足立啓美●一般社団法人日本ポジティブ教育協会代表理事、レジリエンスジャパン推進協議会WG委員、 認定ポジティブ心理学コーチ、Strength Switch認定ファシリテーター。小学校~高校、適応指導教室などさまざまな教育現場でレジリエンス講座の講師として活躍中。

吾郷智子●一般社団法人日本ポジティブ教育協会理事、応用ポジティブ心理学修士(MAPP)。元高等学校教諭。「強み(キャラクターストレングス)」を中心に、ポジティブ心理学の実践と研究に努めている。

すべての子供がイキイキ輝く! 自己肯定感を育む声かけポイント

そもそも自己肯定感とは?

自己肯定感とは、ありのままの自分を大切にする気持ち、自分によいところも、苦手なこともあるけれど、自分のことが好きだなと思える気持ちです。自己肯定感が高い子供は、自分はまわりに愛され、価値のある人間であると考える傾向がより多く見られます。
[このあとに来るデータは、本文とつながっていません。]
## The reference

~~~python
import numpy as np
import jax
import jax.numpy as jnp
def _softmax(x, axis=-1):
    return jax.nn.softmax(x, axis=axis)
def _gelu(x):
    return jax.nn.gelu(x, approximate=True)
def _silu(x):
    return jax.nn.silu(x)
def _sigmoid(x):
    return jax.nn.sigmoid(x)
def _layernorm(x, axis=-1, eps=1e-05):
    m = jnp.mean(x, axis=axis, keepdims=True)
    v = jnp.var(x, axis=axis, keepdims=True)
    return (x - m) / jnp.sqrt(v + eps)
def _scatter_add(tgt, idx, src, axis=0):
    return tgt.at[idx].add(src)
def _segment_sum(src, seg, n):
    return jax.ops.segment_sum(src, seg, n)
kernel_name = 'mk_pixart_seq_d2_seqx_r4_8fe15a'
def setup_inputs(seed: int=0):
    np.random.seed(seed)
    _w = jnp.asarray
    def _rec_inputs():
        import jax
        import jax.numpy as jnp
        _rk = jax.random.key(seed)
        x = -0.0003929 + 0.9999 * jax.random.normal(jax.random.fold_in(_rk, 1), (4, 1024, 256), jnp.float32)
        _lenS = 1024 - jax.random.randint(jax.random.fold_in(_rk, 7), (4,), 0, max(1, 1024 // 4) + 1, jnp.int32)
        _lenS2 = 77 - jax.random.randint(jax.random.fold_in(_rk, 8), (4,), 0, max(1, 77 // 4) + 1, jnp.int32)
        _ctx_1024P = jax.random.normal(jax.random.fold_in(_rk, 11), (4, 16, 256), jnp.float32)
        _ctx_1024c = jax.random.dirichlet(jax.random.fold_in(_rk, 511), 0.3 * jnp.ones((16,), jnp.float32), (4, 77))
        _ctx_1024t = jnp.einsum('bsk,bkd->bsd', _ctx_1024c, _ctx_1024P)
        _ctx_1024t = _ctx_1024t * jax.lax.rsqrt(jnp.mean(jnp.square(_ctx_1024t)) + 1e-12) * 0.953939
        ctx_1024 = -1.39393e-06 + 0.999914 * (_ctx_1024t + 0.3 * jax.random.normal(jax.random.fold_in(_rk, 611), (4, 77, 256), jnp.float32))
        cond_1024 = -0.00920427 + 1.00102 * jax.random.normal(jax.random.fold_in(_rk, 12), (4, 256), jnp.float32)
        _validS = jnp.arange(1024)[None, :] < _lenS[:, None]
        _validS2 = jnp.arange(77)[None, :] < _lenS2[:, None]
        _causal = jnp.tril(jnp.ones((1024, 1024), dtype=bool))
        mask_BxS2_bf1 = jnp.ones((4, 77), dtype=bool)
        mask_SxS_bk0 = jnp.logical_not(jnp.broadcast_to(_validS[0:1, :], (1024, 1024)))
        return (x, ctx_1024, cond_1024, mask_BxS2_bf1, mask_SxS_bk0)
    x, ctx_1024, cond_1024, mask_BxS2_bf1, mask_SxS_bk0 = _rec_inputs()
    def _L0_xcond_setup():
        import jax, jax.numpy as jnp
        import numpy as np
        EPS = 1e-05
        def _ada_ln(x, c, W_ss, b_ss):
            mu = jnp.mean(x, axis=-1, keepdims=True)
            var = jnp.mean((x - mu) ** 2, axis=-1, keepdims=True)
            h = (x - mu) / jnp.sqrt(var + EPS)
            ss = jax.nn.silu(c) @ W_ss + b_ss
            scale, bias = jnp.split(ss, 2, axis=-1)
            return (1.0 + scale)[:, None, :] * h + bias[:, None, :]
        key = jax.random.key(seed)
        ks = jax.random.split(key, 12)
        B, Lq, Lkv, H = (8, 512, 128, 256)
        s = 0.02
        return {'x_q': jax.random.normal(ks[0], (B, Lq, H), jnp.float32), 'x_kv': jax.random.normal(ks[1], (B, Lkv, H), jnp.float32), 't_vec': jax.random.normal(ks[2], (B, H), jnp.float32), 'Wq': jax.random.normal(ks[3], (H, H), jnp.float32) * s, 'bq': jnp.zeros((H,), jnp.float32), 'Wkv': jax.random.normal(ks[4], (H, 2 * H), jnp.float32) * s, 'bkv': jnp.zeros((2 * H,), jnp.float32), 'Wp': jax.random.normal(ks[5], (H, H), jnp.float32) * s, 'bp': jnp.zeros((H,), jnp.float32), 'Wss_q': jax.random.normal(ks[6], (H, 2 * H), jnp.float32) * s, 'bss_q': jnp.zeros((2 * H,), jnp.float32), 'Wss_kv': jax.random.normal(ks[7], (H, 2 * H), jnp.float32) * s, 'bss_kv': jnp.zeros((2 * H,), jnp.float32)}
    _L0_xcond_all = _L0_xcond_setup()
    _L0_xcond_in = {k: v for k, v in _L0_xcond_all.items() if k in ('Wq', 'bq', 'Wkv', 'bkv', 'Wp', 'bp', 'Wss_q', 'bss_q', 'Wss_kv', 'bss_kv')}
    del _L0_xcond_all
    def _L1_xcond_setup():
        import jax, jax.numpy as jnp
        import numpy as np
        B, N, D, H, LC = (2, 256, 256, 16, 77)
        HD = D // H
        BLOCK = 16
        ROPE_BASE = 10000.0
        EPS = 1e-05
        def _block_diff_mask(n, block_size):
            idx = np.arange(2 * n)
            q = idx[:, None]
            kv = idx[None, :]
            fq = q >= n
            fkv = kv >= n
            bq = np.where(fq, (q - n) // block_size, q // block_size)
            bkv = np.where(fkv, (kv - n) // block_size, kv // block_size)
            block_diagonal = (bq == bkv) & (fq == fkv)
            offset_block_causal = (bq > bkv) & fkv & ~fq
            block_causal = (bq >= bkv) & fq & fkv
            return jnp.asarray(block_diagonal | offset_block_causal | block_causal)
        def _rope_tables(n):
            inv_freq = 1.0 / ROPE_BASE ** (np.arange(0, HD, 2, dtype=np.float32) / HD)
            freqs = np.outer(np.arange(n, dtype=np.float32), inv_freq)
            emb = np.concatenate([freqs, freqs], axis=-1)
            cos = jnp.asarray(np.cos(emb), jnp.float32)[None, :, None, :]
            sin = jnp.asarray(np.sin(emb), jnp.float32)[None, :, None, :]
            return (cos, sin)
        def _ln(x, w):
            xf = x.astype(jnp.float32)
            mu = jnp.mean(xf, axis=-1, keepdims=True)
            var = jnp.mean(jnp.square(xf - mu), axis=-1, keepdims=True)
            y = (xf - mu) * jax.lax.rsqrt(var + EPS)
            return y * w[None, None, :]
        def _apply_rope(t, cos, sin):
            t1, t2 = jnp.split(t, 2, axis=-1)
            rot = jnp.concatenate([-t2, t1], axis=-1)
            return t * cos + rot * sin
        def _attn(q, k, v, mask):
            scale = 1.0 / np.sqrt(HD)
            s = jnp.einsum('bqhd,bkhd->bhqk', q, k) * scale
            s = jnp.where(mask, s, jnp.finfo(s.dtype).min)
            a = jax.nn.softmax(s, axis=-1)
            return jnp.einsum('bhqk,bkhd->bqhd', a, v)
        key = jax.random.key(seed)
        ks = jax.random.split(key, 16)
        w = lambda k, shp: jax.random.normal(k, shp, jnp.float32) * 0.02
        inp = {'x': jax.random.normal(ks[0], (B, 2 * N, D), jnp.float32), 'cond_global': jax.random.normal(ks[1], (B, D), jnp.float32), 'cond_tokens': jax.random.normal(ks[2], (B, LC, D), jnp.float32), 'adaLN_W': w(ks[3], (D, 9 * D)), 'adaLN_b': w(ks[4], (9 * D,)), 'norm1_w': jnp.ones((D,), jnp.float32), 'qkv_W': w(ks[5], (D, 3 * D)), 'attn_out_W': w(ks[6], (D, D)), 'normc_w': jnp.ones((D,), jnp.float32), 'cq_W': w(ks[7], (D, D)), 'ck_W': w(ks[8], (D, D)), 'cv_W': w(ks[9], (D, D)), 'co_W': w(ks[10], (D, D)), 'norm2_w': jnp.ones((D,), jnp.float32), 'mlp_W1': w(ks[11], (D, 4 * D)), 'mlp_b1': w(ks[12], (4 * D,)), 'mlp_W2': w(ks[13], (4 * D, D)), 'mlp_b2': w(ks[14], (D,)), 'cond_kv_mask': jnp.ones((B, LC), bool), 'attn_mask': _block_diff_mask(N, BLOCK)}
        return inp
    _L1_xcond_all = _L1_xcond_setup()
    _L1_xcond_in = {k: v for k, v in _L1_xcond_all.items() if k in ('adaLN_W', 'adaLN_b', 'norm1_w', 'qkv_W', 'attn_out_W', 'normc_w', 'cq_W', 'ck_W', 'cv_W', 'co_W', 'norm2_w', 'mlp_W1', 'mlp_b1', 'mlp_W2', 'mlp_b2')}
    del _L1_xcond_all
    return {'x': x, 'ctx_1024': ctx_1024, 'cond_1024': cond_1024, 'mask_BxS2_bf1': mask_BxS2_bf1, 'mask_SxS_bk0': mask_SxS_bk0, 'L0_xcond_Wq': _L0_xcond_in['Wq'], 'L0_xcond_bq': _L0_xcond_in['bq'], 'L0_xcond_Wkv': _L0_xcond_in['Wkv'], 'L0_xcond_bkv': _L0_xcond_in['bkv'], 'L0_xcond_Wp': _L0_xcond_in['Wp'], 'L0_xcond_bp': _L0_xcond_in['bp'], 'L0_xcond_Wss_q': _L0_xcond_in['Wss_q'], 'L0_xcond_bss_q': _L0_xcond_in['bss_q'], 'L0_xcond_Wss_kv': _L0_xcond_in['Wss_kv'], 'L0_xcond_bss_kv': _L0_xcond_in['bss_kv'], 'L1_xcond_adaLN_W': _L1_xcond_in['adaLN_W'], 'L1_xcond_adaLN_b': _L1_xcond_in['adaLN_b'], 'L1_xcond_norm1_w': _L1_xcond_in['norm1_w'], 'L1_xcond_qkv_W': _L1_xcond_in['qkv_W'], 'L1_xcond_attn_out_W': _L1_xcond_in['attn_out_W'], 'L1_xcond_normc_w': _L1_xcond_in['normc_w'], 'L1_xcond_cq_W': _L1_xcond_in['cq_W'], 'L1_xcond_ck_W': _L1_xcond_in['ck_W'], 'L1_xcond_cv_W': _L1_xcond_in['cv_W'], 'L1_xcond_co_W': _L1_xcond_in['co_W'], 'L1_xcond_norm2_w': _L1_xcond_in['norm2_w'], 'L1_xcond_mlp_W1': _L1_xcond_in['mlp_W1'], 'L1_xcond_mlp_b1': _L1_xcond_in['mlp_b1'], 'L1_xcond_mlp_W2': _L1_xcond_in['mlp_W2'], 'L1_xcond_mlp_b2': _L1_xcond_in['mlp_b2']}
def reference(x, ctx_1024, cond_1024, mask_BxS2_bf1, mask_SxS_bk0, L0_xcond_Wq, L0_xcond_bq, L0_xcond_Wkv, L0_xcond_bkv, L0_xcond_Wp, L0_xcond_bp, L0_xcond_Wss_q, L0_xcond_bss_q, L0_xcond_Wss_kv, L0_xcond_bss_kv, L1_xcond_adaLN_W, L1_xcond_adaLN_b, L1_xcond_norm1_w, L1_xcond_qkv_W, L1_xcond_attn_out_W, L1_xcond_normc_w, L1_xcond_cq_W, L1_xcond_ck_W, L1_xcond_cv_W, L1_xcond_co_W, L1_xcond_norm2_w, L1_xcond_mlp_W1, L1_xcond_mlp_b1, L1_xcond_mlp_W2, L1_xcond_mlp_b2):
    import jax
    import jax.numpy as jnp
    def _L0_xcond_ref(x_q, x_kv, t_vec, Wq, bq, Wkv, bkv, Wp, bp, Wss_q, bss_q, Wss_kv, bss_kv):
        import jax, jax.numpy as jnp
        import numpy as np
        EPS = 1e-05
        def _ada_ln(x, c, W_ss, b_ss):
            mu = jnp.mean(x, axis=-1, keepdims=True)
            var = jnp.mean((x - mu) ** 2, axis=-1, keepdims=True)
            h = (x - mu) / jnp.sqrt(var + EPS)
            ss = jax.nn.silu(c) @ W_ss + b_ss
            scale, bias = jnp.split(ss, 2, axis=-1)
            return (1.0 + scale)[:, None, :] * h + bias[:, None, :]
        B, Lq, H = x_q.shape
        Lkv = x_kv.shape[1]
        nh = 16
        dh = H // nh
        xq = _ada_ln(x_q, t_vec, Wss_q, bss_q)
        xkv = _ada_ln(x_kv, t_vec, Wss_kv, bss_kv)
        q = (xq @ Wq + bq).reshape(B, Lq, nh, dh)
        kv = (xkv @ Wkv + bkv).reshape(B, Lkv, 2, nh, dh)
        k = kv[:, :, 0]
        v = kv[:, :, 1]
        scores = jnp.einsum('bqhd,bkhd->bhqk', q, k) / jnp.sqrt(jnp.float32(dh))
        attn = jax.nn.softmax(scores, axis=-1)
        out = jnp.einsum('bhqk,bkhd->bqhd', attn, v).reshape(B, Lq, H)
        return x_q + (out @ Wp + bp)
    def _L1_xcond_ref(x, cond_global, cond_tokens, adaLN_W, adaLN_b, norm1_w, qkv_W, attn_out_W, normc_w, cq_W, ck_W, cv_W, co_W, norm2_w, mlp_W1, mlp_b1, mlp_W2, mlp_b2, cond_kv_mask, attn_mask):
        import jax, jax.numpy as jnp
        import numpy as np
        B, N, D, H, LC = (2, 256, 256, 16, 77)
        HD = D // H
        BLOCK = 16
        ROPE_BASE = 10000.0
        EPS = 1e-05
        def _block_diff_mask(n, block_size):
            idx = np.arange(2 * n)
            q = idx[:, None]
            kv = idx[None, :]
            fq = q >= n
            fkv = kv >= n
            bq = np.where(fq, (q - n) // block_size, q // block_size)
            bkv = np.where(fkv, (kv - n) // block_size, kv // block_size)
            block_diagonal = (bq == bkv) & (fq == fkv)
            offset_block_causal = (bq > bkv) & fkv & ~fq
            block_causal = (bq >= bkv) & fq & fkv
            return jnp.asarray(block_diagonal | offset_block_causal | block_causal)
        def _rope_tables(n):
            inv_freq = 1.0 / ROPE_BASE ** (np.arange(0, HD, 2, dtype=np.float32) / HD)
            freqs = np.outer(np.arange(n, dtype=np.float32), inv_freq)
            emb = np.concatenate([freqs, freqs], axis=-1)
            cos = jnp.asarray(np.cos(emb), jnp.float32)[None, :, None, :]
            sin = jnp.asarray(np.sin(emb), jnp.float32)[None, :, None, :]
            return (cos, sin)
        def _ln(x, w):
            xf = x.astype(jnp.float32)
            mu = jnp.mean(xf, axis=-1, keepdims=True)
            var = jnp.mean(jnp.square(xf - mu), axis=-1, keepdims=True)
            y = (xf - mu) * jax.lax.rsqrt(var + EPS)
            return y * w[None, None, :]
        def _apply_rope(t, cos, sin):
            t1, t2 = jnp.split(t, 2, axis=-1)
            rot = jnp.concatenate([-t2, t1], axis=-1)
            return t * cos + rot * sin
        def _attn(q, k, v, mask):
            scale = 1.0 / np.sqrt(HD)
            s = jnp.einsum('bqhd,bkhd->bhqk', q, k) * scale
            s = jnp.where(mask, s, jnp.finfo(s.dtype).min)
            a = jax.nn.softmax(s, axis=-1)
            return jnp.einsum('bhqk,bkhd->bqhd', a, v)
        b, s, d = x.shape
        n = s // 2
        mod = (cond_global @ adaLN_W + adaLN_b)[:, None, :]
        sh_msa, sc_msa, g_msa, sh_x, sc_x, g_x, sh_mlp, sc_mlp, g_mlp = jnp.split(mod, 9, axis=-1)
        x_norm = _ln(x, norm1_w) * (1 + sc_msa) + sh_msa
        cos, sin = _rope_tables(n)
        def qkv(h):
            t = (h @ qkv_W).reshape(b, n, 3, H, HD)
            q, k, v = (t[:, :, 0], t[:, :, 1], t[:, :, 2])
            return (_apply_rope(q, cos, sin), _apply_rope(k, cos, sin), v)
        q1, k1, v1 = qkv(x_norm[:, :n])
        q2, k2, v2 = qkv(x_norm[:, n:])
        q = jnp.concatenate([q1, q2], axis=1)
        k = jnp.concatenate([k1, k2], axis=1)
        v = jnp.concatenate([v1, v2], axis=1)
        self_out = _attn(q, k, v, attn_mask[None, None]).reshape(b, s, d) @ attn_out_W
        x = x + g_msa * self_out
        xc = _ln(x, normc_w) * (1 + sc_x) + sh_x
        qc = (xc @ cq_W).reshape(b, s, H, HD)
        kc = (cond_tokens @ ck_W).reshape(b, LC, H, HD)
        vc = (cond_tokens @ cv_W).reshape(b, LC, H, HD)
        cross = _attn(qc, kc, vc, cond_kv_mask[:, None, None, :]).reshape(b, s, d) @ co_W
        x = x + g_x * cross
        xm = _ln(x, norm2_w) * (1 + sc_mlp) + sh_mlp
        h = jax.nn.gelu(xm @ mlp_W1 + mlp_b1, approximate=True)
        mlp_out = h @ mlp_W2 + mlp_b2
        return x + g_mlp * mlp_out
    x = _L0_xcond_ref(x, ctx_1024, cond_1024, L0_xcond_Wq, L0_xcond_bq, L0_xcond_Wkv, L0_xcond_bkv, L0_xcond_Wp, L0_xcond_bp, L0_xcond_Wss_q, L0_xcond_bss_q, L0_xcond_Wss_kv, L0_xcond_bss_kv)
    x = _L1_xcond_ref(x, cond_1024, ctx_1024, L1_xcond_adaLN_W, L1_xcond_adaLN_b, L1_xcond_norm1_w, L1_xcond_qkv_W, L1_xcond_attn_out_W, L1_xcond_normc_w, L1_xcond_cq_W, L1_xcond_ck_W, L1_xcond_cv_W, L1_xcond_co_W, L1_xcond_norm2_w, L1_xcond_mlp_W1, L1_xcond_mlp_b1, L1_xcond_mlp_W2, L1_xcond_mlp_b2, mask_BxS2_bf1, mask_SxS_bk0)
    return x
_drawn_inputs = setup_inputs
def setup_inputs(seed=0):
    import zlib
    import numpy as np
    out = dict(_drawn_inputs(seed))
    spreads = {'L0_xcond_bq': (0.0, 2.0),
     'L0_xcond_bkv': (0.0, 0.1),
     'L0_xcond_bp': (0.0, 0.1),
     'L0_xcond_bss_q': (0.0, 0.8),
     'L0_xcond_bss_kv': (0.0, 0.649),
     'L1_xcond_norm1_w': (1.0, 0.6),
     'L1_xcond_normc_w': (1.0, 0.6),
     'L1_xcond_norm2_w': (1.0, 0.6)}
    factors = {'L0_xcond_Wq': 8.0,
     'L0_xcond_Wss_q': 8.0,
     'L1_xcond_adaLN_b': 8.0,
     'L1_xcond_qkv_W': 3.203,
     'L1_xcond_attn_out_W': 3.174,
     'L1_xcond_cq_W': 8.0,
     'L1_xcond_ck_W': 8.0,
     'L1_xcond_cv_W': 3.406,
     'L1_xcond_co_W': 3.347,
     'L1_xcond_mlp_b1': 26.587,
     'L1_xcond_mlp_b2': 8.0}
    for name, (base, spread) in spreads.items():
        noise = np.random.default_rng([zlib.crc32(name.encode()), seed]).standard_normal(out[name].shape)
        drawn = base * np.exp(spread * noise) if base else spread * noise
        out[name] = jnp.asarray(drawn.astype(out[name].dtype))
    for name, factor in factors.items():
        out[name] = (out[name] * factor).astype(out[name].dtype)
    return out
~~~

その意識が、自分に対する自信ややる気、自我の確立、前向きにがんばる心や心の充足感につながります。

実際、東京都教職員研修センターでの調査研究から、自尊感情や自己肯定感が高い傾向にある子供は、進路の目標が明確で、友人関係も良好であることが分かっています。一方、学習への意欲や理解度が低い子供は、自己肯定感が低い傾向にあると指摘されています。低学年は、自己肯定感の土台を育てる時期です。子供を丸ごと受け止めて、その子自身の強みを見付けて育てていく大人の関わりが重要です。

自己肯定感を育むほめ方と「強み」

自己肯定感を高めるためには、子供自身が自分の強みと弱みを認識して自分自身について理解すること、そして自分の「強み」を発揮することが大切です。そのために、教師は日々、子供それぞれの強みを見付けて認めていく(ほめていく)わけですが、意識しておきたいことがあります。

それは、子供の能力や達成した結果にのみ目を向けるのではなく、その子が結果を得るためにどんな行動をして、どんな「強み」を使ったのか、言語化して伝えていくことです。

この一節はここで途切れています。